图2 重组质粒pGL4-CD31promoter（A）和pCDH-copGFPCD31promoter（B）的KpnⅠ与XhoⅠ双酶切电泳图谱

图3 pGL4-CD31promoter（A）和pCDH-copGFP-CD31promoter（B）的测序结果

2.2 启动子活性测定

将构建的pGL4-CD31promotor-Luciferase 质粒和TK 质粒与空载体pGL4.0 和TK 质粒分别瞬时转染BEND3、HUVEC、MCF7 细胞，24～48 h 后裂解细胞，与特异性底物反应后获得荧光比值（图4）。结果表明，与空载体相比，CD31 启动子特异性在内皮细胞中促进荧光酶表达。

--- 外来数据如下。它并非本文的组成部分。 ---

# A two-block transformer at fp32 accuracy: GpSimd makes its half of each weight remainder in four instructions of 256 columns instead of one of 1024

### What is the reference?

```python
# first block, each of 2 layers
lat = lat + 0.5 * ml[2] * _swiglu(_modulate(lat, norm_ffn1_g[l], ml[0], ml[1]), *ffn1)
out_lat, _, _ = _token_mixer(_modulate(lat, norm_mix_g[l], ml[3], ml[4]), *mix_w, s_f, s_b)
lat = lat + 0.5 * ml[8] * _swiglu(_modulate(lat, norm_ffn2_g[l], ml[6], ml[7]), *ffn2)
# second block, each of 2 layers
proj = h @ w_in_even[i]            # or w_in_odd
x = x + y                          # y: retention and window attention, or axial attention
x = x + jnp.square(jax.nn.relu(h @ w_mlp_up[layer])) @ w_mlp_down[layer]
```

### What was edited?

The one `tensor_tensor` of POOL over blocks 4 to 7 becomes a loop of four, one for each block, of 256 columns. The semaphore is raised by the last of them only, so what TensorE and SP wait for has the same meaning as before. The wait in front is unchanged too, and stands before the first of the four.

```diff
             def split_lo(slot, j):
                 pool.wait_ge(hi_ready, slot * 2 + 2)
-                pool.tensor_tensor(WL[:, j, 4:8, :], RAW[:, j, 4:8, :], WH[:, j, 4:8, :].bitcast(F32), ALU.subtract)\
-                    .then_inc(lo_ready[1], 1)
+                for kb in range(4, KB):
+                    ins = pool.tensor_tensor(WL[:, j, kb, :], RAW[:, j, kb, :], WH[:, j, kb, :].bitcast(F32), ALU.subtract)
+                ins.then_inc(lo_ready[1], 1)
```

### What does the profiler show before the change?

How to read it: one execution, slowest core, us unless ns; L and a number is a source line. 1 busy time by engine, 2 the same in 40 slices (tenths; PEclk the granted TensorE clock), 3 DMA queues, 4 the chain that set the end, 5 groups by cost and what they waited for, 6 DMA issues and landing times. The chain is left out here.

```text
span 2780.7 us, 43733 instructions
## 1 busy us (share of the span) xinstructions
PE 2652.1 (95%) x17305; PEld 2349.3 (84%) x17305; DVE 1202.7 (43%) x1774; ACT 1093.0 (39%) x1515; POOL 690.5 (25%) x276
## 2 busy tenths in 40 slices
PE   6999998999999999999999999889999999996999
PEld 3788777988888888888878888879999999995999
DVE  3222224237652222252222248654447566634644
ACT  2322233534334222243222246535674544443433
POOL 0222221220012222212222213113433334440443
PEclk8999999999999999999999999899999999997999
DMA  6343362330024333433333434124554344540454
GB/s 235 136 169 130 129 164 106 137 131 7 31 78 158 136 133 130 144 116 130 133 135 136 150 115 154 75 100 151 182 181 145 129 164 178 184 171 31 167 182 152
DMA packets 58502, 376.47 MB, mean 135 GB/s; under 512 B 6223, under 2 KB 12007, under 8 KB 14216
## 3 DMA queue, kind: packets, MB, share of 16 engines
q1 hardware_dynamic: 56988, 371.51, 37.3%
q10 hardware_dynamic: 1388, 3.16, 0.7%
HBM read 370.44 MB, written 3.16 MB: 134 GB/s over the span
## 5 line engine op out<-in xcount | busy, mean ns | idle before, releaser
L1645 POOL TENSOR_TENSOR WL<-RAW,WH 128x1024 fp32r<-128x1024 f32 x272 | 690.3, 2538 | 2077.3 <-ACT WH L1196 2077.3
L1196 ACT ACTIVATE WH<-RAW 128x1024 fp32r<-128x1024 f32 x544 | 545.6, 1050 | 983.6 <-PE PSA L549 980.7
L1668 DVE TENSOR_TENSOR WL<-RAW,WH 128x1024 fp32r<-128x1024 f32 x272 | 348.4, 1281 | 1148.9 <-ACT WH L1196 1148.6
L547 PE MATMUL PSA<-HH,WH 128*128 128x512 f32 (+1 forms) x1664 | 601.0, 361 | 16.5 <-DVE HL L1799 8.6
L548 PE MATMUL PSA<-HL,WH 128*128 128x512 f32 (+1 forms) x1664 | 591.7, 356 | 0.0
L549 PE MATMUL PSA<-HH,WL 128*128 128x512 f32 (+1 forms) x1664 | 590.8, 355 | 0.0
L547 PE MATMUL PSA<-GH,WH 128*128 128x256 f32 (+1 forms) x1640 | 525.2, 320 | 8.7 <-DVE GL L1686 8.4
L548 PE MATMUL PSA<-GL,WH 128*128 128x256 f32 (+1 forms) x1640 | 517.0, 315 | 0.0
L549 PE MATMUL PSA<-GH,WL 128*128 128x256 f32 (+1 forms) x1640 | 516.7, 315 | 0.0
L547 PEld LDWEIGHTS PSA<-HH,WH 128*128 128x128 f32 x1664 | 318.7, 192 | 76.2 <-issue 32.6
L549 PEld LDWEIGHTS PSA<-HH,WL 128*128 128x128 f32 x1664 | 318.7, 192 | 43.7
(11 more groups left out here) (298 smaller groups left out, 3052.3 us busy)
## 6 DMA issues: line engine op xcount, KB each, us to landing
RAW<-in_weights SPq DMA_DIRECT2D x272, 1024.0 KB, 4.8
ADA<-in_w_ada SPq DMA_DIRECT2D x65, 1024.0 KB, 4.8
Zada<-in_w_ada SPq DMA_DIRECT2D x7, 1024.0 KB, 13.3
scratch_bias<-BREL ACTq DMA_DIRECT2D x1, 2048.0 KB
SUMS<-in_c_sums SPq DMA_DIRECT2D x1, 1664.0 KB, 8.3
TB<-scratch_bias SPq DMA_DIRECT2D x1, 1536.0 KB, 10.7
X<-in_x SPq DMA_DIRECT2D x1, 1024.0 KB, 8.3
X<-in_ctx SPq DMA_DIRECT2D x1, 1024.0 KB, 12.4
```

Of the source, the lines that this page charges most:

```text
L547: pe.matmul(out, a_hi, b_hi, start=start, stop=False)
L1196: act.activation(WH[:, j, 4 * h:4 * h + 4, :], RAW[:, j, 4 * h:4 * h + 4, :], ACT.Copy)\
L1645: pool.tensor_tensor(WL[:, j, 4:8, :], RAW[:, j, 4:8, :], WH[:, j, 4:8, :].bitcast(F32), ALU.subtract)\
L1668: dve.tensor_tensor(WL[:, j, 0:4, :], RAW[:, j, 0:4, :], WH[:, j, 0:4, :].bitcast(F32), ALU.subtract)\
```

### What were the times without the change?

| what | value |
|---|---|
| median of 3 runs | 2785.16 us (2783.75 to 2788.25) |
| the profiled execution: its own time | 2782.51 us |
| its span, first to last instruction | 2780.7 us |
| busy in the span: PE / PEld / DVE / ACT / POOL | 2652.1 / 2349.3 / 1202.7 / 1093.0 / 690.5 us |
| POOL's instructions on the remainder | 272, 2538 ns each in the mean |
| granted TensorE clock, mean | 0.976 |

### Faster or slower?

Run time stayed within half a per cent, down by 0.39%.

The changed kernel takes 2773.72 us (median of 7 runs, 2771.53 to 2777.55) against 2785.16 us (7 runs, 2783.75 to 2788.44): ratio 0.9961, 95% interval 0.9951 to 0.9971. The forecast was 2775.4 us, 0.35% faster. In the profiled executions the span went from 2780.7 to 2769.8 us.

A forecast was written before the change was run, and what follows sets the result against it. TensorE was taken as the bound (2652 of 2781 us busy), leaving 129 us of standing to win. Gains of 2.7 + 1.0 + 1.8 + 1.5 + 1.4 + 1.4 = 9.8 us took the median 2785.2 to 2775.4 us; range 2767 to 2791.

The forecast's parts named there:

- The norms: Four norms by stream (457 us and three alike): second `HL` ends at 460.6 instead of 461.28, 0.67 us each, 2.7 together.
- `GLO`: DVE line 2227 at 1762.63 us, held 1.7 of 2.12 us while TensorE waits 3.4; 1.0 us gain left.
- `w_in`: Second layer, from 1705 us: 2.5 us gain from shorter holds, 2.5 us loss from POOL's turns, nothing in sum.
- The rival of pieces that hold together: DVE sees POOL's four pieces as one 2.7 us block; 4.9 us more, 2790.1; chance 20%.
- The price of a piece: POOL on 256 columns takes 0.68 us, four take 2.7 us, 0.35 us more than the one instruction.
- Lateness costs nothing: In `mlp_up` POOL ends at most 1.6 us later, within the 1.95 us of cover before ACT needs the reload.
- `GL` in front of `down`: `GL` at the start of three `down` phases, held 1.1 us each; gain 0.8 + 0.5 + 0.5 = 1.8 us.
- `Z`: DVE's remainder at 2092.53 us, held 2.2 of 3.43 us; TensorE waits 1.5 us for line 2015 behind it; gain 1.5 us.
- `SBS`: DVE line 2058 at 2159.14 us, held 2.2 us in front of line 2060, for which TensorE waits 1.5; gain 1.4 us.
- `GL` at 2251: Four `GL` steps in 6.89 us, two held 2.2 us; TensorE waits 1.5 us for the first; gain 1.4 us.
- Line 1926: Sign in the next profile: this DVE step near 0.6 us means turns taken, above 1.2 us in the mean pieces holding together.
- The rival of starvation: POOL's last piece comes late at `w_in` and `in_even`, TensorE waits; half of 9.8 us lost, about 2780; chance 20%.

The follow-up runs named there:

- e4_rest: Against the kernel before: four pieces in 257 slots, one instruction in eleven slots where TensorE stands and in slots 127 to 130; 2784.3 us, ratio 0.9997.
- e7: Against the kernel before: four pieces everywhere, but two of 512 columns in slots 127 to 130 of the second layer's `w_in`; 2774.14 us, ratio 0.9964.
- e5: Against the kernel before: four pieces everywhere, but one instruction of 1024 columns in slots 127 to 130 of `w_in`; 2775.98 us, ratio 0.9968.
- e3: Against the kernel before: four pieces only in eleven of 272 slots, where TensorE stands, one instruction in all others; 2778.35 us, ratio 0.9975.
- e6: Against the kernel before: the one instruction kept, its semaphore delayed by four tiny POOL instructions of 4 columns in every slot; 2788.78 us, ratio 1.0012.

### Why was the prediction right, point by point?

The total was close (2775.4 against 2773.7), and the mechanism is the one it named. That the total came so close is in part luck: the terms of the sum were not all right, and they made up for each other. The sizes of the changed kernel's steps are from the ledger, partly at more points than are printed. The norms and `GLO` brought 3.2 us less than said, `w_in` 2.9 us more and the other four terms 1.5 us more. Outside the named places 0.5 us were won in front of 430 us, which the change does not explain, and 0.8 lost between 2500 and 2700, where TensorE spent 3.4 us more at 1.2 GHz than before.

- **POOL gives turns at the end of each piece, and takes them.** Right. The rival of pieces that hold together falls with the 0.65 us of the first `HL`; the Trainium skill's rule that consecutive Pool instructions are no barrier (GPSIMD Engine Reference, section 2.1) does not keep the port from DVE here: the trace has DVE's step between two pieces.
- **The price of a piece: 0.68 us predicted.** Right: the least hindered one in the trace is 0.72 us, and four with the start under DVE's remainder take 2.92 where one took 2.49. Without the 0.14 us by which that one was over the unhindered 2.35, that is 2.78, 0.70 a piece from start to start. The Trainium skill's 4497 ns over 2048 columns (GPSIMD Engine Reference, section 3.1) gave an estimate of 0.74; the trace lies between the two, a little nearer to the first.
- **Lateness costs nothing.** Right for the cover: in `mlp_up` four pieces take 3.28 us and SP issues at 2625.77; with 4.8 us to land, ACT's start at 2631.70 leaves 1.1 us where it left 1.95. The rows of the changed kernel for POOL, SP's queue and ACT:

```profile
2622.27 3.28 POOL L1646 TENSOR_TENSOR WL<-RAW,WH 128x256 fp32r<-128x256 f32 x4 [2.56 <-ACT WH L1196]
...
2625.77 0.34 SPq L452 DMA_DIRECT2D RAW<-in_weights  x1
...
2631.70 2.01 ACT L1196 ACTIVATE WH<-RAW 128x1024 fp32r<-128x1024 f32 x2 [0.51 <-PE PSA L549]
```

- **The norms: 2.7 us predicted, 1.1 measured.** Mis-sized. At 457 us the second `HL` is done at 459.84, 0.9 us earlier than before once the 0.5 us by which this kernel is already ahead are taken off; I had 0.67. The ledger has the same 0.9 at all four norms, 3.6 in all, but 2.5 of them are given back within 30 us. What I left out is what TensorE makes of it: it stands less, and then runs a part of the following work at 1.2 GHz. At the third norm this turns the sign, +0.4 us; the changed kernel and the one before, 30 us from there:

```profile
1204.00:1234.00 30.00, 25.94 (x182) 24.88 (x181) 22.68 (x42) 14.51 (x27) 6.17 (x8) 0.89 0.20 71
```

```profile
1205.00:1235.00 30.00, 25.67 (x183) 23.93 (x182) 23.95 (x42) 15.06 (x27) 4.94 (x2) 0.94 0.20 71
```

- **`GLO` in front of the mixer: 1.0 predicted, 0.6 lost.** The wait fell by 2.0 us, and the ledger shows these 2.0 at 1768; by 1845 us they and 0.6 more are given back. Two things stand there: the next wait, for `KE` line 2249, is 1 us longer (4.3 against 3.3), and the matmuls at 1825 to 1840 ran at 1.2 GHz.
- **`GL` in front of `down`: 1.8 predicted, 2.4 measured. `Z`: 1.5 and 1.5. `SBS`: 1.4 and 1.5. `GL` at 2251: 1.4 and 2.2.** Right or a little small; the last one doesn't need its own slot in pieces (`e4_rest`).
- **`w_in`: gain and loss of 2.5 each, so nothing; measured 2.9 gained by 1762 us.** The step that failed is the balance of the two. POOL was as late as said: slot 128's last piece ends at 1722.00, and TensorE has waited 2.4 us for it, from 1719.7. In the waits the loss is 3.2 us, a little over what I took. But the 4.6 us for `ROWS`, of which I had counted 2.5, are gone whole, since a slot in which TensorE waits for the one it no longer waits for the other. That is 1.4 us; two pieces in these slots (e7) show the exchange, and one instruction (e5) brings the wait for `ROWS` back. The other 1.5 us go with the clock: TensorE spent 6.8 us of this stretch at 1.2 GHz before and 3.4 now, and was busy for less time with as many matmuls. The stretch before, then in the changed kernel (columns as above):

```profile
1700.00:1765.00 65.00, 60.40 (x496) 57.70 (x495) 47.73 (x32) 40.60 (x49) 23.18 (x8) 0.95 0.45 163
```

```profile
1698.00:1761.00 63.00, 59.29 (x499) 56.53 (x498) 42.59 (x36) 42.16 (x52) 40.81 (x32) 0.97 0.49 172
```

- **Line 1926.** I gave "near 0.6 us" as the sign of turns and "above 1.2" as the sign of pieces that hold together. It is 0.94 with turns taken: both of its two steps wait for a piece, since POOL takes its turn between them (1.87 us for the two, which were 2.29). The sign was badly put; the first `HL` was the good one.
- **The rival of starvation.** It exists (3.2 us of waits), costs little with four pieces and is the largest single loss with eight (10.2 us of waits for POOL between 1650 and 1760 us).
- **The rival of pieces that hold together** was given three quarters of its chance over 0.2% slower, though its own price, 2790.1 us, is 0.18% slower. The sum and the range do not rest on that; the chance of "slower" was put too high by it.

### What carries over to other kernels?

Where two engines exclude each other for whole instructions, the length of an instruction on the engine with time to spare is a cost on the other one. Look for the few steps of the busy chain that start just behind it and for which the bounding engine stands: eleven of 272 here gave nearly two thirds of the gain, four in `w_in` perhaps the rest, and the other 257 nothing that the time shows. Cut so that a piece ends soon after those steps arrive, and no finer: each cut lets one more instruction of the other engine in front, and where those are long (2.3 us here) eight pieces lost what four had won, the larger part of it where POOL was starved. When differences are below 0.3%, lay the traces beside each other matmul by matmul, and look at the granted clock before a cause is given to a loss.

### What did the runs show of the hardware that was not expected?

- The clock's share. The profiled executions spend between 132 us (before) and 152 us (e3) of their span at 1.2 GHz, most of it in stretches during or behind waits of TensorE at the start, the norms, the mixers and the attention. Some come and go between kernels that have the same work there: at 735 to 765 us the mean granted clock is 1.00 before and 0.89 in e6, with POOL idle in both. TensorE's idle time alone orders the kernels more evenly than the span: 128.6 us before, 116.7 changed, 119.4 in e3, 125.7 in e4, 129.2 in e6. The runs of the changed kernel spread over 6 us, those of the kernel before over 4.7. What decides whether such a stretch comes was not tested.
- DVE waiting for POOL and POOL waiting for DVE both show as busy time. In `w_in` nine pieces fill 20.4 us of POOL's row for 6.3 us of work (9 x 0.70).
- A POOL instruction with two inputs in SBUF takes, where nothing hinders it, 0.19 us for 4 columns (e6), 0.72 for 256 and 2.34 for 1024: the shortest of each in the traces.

CD31 启动子在乳腺上皮细胞MCF-7 中没有活性，而在内皮细胞HUVEC 和BEND3 中，CD31 启动子的活性升高了约7 倍（P＜0.01）。

2.3 GFP稳定表达的MCF7细胞株构建

用包装好的pCDH-CD31promotor-copGFP 慢病毒分别感染HUVEC 与MCF7 细胞，8 h 后更换培养基，扩大培养后，将被病毒感染过的MCF-7细胞系与被病毒感染过且有荧光的HUVEC 细胞系种于腔室载玻片中，通过免疫荧光可观察到HUVEC 细胞中有绿色荧光，阴性对照MCF7 细胞中无荧光（图5），说明CD31 启动子特异性在内皮细胞中表达。

图4 pGL4-CD31promotor 启动子活性

图5 CD31 启动子在HUVEC 细胞系与阴性对照MCF-7 细胞系中的表达

3 讨论

目前，对于血管内皮细胞的鉴定大部分是通过鉴定其特异性标志物来实现的，由此衍生出许多方法，如Q-PCR、流式分选、Western 印迹、免疫荧光；也有根据内皮细胞的功能进行鉴定，例如成管实验。但这些方法大部分步骤较为繁琐，实验周期较长，且结果往往不具有确定性，须几种方法结合共同证明内皮细胞的发生。

本实验通过将内皮细胞标志物CD31 的启动子构建在带有GFP 和萤光素酶的表达载体中，将载体转染目的细胞，通过荧光和萤光素酶的有无来鉴别目的细胞是否具有内皮细胞的特征性标志物，从而起到分选鉴别内皮细胞的作用。利用这种方法可极大地提高实验效率，只须构建含有内皮细胞标志物启动子的荧光和萤光素酶表达载体，再转染目的细胞，即可初步筛选出内皮细胞。此研究为鉴定血管内细胞提供了新的思路。